5. Thinking of all the bookclub readers who are reading this interview, would you put together your ideal bookclub– made up of authors –who you would pick to meet with to discuss your book. And what would you expect them to ask you?

 

     My main mentor as a writer – my father, Edwin Blum (he co-wrote Stalag 17 with Billy Wilder) used to say that all writing is just thinking.  It took me a long time to understand this.  And now, believing this to be the case, I would be thrilled to be in a room with some of my favorite writers who I know to be great thinkers.

     For me, when I take on a book project, the story is everything. That being the case I’d love to discuss the process of finding the story in a real-life situation and using letters and memoirs to get inside the heads of the actual participants, the way that two masters of narrative non-fiction do, namely Erik Larson (In the Garden of Beasts) and David Grann (Killers of the Flower Moon).

     It would also be fascinating to have some historians of women’s history in the room, like Doris Kearns Goodwin and Gloria Steinem, who would help us focus on the role Margaret Mead played in changing the consciousness of American women, and men.

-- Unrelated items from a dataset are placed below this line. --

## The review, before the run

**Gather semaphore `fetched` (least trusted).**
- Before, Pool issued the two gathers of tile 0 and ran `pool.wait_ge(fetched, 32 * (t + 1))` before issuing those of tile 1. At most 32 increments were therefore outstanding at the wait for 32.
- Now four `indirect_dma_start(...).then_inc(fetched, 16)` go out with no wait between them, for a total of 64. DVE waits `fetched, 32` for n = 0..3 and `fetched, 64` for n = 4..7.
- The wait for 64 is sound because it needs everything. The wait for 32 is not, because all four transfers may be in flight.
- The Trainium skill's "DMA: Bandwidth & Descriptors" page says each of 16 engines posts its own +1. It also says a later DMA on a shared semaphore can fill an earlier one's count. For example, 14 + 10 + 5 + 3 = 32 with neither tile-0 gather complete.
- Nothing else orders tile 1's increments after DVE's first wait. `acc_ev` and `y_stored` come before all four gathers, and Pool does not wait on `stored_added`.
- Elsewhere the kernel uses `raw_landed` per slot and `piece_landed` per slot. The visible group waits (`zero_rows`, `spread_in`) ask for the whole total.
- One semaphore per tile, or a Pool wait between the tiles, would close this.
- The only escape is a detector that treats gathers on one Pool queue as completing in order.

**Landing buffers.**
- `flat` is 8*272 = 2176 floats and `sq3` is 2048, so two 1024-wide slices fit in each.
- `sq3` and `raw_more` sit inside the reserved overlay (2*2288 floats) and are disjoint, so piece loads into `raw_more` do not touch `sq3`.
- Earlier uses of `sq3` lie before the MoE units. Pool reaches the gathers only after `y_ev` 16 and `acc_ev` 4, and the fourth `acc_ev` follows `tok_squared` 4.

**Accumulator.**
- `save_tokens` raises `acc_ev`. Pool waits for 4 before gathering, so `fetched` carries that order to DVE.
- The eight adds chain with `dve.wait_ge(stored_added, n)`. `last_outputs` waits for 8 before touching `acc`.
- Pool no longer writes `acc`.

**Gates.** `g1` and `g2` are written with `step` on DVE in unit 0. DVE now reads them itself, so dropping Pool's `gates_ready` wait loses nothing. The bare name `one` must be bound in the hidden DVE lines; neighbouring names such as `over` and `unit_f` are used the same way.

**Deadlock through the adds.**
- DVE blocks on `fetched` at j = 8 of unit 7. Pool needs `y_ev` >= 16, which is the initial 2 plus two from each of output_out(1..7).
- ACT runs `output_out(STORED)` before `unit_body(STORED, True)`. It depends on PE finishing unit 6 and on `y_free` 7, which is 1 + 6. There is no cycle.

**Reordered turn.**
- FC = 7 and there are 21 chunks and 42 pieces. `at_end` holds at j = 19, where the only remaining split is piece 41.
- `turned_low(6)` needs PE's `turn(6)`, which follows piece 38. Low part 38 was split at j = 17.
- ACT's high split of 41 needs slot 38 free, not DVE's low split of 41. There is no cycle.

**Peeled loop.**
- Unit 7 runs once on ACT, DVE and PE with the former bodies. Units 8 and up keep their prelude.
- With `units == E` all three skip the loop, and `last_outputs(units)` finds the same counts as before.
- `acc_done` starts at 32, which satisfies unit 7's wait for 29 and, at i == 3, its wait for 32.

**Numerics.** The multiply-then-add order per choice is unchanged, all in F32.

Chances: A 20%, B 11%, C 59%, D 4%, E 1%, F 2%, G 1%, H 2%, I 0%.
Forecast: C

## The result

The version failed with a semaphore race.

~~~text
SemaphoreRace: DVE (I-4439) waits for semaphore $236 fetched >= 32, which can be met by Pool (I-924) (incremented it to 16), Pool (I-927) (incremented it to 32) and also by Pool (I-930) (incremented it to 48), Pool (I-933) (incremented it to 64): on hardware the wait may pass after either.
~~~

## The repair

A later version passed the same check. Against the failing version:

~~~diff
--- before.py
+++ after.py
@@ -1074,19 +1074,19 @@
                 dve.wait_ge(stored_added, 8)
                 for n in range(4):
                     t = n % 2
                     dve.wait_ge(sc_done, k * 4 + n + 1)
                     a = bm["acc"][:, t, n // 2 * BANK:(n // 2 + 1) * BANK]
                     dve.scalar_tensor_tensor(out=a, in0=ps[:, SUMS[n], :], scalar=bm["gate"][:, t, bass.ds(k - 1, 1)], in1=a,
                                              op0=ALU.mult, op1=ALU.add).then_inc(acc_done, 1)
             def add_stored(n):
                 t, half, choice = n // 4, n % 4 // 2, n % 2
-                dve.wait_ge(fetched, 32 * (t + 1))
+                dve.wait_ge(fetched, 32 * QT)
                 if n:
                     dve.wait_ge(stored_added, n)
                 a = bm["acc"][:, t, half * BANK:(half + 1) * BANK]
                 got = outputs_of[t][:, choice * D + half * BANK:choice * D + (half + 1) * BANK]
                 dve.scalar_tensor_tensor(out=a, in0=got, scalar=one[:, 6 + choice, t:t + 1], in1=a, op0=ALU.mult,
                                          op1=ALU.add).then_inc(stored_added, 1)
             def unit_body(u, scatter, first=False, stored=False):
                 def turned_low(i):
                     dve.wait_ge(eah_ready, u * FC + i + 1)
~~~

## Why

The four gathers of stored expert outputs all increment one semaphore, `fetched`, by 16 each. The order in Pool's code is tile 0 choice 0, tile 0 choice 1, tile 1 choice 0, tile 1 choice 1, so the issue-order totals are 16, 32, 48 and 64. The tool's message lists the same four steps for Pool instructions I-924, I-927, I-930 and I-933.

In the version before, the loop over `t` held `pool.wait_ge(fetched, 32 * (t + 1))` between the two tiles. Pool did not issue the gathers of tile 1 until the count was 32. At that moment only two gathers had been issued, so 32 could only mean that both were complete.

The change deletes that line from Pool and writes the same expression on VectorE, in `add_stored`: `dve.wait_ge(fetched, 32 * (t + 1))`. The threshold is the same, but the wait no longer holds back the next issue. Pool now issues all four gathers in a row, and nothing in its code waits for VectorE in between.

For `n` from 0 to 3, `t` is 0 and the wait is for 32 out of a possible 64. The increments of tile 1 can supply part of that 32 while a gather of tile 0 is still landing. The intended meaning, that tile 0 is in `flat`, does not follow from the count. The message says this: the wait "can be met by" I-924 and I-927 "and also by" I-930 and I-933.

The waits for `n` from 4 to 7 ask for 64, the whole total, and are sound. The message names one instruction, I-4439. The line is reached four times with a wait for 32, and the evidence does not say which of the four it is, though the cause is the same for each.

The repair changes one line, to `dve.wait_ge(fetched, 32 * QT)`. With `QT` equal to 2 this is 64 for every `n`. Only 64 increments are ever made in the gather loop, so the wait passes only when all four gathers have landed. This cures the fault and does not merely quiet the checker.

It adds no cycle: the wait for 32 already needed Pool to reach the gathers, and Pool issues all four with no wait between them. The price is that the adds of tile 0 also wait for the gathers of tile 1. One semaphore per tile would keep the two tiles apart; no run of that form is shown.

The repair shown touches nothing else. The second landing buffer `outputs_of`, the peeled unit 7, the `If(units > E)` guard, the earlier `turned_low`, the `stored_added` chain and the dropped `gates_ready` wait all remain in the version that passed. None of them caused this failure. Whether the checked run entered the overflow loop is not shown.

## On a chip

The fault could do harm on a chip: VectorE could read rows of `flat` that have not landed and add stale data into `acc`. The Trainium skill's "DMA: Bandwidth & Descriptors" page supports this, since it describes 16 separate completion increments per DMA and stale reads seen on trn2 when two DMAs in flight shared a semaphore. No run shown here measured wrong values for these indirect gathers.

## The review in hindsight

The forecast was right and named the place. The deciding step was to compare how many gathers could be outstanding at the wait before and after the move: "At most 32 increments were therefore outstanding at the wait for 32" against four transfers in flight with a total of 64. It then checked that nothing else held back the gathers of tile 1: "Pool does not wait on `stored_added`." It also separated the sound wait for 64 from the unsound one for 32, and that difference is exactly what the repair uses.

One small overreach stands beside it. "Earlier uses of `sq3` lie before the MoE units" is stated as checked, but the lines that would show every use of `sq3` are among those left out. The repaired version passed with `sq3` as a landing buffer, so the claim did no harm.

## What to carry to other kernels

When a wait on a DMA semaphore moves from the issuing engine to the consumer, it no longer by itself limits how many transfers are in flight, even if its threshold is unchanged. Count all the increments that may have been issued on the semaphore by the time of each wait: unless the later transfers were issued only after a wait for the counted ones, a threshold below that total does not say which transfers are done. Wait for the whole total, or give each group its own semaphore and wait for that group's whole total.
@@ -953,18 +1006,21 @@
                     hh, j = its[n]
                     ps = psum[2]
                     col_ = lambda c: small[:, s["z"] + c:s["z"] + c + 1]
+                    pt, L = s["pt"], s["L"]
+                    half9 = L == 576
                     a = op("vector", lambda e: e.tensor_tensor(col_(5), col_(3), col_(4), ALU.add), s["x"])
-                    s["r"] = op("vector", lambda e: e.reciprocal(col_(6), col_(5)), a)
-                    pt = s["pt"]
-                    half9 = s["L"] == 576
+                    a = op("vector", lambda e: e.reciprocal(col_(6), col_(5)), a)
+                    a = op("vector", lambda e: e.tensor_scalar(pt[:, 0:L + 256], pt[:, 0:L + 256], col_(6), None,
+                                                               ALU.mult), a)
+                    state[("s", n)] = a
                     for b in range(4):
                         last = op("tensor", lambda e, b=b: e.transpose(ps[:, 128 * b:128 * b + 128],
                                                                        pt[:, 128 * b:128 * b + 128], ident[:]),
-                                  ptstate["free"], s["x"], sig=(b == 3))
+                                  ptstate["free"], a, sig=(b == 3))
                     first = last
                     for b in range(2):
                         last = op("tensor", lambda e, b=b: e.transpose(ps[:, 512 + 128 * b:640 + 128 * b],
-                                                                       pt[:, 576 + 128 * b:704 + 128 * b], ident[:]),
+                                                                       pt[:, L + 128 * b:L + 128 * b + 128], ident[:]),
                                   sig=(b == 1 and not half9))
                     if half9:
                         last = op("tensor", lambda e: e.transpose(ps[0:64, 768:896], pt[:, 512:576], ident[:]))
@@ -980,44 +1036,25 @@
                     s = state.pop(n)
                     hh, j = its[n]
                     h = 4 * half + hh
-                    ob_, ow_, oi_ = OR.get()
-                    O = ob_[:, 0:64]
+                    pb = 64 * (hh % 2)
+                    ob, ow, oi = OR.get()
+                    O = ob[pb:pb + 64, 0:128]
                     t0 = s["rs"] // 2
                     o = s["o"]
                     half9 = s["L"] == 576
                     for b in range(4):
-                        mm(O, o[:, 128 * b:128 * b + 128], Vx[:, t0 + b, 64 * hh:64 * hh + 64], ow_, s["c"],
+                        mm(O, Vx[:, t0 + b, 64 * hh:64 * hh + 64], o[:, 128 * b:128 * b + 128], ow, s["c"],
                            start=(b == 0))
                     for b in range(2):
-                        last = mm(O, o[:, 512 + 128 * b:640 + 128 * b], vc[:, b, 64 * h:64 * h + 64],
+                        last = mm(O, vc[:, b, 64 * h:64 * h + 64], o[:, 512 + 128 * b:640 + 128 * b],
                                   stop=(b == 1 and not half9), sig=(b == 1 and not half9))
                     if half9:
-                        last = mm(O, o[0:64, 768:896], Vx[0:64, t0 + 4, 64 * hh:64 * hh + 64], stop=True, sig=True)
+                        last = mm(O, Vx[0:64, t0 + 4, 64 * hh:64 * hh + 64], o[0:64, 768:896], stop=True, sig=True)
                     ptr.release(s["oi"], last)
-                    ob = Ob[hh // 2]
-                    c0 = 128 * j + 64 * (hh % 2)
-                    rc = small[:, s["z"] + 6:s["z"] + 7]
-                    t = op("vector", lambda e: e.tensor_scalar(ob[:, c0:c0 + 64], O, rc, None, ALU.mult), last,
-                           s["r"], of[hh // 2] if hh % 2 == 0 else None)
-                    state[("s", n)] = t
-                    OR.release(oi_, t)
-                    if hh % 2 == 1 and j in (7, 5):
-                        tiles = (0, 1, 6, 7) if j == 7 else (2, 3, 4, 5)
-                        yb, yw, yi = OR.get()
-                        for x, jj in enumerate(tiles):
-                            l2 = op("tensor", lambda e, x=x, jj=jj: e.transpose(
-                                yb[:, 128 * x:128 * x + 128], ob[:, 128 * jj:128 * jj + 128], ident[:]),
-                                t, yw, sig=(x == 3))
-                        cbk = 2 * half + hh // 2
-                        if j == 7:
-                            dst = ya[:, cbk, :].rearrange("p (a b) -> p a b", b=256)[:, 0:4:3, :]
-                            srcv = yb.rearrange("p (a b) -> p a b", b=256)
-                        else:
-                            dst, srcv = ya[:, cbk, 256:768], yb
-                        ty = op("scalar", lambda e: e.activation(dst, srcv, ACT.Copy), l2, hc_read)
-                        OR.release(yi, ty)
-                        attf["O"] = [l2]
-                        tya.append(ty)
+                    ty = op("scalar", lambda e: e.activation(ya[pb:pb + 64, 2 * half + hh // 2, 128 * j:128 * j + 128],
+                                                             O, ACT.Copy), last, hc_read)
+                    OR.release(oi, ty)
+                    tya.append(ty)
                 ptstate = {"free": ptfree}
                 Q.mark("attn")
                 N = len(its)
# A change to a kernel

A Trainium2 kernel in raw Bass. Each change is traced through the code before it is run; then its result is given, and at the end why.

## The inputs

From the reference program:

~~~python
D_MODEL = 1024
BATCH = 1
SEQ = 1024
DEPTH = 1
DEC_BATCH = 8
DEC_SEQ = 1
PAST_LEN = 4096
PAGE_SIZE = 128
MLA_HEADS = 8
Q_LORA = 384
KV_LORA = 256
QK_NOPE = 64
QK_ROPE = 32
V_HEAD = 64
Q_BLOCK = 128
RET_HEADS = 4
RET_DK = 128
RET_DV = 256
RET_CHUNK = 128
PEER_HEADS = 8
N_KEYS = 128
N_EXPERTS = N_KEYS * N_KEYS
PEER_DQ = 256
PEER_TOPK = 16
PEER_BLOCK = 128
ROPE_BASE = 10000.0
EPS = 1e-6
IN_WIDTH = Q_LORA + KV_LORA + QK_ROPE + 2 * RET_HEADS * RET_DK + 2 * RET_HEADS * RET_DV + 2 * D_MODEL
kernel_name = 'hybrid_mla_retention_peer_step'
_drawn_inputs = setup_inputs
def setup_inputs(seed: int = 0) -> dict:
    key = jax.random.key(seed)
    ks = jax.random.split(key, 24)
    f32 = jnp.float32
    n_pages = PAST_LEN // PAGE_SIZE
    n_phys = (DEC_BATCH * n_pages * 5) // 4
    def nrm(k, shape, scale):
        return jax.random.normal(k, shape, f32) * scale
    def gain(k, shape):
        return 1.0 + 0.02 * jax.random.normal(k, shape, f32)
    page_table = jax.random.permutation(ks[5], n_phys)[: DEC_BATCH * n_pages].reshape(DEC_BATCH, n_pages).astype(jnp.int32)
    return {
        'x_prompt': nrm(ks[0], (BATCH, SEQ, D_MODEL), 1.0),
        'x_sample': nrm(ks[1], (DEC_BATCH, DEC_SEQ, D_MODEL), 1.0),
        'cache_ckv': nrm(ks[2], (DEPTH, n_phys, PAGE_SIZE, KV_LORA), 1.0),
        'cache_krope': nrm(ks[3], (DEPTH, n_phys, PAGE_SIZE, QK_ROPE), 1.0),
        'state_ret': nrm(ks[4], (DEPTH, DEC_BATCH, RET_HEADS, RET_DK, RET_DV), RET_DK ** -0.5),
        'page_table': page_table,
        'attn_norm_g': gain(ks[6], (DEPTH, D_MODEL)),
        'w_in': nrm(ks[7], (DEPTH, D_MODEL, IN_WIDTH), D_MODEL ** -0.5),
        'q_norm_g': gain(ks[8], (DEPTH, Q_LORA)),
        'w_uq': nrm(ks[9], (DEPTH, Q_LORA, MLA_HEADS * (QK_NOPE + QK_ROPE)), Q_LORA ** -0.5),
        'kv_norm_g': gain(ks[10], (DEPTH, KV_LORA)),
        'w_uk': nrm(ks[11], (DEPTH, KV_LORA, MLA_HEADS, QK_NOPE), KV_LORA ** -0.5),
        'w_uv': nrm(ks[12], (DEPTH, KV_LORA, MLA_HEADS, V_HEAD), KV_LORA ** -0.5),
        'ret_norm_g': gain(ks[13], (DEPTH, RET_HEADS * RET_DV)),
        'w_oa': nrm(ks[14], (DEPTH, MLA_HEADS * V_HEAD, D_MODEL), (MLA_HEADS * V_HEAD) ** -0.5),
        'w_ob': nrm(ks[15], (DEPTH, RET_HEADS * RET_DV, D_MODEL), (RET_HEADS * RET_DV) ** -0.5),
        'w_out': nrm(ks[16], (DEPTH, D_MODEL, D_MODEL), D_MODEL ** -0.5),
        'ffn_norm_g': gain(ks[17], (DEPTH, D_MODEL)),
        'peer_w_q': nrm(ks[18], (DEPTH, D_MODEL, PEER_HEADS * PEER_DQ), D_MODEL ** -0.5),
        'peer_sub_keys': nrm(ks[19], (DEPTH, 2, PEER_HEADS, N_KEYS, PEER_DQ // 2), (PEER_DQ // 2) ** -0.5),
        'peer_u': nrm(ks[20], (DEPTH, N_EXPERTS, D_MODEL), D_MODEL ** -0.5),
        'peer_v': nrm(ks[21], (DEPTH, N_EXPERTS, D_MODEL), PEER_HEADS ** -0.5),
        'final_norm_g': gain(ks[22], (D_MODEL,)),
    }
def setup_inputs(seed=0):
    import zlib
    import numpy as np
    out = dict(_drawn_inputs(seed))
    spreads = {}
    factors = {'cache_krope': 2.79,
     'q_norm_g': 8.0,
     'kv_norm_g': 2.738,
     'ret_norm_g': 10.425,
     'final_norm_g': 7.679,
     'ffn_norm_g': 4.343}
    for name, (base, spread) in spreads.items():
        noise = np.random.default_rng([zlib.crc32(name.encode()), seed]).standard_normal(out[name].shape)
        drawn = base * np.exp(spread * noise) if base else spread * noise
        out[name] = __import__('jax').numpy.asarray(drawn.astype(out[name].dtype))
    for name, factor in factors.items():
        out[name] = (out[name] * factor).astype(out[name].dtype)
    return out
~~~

     And finally, because I make an effort to construct my non-fiction books so they read like novels, I’d like to hear from authors Lily King (who fictionalized a later episode in Margaret Mead’s life in Euphoria), and Paula McClain (who fictionalized Hemmingway’s first marriage in Paris Wife) to explain how they straddled the line the novel and non-fiction.

   Short of these writers joining me, I have to say that I would be equally thrilled to drop into a random book club, somewhere in another part of country, with people I’ve never met.  We could tackle the same questions and have just as good a time.